◆ **Supplied data**:
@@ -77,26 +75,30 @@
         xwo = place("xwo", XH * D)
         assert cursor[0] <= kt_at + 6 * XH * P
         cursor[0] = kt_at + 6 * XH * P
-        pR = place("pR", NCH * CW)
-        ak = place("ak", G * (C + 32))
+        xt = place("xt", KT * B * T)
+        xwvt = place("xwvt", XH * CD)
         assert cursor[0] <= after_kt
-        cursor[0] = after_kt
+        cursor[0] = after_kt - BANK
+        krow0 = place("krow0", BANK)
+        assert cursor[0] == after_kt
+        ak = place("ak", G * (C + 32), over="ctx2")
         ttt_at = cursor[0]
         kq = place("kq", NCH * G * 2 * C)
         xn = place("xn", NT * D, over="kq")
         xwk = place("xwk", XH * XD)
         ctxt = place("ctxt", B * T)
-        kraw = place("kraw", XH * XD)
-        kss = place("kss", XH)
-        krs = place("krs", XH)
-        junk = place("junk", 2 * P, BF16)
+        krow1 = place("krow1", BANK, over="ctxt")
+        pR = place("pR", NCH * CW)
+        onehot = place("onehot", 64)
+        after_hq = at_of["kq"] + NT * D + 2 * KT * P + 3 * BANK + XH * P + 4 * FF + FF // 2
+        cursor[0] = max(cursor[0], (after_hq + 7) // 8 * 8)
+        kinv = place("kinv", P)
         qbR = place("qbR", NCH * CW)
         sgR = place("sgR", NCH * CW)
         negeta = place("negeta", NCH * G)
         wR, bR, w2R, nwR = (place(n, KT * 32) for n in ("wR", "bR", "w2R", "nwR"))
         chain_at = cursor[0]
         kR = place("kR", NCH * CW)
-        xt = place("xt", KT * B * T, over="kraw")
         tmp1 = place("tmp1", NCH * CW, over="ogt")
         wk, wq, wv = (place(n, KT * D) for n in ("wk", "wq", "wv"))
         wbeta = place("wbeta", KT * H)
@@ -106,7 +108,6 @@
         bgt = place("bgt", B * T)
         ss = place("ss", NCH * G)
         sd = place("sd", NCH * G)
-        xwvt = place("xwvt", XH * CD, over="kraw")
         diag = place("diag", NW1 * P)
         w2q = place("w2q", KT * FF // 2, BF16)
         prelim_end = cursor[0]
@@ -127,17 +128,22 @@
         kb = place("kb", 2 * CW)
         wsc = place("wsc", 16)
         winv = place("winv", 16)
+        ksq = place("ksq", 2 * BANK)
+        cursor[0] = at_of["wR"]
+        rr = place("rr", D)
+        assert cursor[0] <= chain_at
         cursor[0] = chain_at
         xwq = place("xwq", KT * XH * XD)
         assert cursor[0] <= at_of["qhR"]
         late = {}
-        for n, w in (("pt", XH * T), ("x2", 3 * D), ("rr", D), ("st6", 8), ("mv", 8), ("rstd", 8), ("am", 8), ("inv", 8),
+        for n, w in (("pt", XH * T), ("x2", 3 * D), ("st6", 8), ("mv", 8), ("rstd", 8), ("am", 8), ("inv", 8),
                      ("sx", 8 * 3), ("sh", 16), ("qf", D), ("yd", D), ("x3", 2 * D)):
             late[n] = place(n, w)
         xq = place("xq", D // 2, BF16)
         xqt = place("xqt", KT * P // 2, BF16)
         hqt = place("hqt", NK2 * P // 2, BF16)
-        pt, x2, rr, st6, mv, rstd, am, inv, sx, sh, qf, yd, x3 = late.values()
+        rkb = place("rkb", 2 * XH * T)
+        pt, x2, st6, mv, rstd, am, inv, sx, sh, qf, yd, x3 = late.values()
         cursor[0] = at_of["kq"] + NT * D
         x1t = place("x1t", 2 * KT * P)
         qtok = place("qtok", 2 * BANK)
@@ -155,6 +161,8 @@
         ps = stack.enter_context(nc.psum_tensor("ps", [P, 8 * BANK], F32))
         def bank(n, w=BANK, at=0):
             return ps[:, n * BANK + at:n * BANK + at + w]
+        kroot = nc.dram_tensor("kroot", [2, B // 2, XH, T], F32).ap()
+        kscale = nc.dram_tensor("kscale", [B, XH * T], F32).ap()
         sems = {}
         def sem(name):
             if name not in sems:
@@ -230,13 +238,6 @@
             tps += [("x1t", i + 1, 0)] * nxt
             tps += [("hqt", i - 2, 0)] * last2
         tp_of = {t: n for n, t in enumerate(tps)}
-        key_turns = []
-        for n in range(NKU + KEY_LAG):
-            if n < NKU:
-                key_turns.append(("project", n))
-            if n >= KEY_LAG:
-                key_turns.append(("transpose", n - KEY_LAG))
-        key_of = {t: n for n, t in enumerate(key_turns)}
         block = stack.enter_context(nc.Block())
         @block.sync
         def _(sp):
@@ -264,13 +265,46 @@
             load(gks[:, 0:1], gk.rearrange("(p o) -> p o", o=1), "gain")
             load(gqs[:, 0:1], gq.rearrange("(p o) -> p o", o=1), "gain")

---

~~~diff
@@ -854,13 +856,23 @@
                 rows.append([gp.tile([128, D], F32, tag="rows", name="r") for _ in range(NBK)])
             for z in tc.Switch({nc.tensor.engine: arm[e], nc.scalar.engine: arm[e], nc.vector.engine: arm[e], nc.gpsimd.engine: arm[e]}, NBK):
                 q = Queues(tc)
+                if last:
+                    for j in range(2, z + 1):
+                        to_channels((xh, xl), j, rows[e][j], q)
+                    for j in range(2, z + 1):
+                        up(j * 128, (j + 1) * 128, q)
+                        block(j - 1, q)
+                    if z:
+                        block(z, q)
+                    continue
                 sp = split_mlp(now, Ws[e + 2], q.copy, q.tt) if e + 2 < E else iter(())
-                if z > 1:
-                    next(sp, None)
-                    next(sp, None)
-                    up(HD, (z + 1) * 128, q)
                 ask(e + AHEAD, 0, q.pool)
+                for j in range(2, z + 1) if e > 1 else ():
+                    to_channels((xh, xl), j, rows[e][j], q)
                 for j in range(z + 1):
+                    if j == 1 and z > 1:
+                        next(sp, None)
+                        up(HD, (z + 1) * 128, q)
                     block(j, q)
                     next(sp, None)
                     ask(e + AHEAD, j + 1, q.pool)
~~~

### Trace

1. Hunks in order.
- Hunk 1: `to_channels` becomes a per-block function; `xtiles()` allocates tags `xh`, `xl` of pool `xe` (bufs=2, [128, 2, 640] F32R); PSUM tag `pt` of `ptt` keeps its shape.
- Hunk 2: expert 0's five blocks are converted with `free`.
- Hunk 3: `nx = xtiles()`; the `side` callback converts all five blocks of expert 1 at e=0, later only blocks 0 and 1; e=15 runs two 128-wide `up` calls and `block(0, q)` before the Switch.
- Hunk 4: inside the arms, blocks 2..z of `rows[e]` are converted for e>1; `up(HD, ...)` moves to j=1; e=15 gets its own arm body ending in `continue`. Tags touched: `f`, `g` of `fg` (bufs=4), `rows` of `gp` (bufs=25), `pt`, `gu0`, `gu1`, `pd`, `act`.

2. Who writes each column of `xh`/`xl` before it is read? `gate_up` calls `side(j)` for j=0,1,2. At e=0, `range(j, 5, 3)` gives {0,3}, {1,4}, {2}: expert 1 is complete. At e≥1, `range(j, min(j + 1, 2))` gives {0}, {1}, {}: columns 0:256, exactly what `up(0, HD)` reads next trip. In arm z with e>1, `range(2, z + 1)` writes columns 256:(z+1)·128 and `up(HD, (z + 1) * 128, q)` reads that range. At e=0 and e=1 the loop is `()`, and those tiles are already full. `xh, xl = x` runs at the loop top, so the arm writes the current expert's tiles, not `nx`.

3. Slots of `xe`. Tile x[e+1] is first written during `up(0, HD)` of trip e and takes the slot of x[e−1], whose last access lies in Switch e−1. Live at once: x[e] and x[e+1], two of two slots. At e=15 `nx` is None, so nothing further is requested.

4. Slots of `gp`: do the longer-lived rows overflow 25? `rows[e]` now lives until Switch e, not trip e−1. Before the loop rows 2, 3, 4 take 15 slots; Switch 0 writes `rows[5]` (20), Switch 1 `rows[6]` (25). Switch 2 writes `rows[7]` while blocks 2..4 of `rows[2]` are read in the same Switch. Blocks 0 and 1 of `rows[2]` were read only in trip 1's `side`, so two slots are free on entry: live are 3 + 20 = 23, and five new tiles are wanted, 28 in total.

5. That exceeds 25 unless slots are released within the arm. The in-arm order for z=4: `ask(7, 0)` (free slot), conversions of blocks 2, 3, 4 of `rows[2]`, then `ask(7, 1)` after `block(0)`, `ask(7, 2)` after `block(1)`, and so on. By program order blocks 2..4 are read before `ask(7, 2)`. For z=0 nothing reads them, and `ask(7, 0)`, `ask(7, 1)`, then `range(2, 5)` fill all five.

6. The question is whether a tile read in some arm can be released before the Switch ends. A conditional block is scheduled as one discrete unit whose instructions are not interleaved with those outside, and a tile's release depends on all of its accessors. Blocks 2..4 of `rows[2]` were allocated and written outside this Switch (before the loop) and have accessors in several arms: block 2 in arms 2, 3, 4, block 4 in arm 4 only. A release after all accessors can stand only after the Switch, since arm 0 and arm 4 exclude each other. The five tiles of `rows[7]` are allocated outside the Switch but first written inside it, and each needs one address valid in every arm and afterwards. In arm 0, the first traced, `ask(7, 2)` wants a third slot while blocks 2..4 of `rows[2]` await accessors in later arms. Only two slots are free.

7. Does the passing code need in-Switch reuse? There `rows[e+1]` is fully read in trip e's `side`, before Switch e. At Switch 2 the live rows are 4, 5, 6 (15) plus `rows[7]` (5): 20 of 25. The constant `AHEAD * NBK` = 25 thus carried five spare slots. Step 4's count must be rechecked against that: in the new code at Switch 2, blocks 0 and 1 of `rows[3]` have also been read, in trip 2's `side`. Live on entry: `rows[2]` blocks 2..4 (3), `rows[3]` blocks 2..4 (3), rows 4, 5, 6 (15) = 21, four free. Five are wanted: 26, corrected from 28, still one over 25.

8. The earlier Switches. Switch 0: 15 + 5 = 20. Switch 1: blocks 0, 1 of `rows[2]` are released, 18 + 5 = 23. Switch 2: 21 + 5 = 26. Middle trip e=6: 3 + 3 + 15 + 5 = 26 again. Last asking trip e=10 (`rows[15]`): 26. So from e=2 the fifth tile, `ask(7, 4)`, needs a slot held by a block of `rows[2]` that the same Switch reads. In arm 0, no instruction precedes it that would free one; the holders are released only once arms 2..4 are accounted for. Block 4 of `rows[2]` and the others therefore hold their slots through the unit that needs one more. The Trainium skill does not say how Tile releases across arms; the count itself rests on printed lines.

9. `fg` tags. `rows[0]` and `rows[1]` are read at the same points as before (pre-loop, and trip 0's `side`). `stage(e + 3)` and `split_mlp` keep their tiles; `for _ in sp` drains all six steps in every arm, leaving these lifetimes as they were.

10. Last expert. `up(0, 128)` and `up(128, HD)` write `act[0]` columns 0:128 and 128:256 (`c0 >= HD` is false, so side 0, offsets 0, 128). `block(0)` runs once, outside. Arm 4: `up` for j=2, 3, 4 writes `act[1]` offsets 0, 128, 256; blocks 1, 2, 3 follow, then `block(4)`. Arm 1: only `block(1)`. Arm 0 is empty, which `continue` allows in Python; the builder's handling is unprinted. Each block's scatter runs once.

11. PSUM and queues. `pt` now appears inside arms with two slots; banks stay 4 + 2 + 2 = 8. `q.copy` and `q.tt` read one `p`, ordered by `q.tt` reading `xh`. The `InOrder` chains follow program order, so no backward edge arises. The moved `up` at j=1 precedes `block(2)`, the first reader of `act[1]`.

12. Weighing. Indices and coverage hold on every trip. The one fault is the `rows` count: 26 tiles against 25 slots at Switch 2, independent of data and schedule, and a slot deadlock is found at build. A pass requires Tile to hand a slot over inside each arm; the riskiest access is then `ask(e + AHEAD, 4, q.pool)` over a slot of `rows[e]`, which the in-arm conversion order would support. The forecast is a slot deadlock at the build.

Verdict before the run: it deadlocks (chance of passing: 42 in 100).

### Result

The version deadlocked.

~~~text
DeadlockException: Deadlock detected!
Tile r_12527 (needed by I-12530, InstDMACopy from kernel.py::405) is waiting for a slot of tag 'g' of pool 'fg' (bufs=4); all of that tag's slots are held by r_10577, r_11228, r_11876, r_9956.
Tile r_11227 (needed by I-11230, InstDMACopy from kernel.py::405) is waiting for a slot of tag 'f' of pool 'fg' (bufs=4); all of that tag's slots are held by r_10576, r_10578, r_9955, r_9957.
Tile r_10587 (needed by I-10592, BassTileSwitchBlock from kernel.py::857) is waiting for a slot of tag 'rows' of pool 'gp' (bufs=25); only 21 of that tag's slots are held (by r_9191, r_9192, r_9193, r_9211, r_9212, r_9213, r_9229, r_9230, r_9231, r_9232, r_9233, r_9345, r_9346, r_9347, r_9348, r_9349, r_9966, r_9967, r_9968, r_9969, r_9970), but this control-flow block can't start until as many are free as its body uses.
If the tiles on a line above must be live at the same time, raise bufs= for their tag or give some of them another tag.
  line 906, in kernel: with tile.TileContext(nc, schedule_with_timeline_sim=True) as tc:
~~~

---

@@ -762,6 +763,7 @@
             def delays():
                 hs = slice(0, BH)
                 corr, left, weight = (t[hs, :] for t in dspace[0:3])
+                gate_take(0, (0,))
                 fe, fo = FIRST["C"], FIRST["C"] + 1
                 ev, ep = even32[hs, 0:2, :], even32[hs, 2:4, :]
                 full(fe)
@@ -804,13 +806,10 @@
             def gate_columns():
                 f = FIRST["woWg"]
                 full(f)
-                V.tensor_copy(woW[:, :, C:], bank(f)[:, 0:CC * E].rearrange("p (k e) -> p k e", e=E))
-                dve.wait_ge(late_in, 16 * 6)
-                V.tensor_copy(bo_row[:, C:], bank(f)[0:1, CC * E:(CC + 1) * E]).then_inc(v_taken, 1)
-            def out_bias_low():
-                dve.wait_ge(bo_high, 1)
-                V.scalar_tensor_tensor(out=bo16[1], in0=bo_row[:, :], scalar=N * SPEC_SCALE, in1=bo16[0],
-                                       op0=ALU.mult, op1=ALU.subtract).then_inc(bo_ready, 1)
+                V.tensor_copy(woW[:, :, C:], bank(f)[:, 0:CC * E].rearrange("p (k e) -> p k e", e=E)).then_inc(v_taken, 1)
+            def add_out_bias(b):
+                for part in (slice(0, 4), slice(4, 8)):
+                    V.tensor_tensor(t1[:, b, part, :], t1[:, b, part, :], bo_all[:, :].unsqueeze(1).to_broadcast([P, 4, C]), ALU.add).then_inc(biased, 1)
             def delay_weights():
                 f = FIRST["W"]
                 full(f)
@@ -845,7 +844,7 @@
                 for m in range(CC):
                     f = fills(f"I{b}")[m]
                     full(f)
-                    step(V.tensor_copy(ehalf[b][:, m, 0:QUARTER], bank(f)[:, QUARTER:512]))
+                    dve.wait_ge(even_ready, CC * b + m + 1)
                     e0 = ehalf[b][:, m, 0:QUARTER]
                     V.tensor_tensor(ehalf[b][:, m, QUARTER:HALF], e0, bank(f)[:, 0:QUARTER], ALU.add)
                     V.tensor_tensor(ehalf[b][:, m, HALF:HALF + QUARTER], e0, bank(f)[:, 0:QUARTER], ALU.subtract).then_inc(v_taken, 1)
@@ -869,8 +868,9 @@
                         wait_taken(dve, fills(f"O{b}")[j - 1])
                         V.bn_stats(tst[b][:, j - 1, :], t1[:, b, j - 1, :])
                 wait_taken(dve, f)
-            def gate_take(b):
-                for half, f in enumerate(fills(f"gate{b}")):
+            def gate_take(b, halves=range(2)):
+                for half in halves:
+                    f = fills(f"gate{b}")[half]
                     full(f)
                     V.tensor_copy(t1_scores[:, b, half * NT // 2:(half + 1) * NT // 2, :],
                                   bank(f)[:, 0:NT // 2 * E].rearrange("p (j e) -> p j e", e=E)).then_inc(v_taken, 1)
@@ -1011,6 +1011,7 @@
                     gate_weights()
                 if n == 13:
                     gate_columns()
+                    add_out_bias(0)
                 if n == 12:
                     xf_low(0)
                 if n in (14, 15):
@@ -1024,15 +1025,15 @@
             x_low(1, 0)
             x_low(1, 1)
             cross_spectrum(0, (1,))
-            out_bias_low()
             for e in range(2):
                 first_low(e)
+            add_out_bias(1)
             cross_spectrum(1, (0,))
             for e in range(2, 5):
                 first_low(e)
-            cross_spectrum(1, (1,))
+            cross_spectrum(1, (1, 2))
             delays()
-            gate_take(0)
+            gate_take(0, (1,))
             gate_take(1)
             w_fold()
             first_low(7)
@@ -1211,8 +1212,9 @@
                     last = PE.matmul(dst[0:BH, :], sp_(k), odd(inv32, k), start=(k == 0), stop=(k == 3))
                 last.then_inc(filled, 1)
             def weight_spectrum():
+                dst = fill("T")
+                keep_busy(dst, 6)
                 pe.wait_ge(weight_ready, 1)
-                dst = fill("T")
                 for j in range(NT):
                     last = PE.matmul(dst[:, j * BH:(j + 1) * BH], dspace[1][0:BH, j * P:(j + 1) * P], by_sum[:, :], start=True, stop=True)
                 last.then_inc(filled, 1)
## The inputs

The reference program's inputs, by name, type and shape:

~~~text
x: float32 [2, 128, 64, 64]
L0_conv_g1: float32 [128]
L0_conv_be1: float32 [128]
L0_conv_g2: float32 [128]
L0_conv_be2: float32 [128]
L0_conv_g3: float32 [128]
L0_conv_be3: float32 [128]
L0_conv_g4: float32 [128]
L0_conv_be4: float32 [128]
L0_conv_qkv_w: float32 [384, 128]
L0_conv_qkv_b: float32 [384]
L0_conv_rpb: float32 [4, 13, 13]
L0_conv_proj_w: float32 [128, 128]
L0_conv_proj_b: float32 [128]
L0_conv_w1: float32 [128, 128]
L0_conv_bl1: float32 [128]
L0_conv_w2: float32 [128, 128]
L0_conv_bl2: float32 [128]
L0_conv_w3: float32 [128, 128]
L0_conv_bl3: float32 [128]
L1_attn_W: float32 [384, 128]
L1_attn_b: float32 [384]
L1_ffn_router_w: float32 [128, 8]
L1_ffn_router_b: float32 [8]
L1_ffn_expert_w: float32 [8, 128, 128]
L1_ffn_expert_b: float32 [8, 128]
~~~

◆ **What is required**: Count the lines above that include the word "must". Reply with that number alone.

◆ **Response area**: 2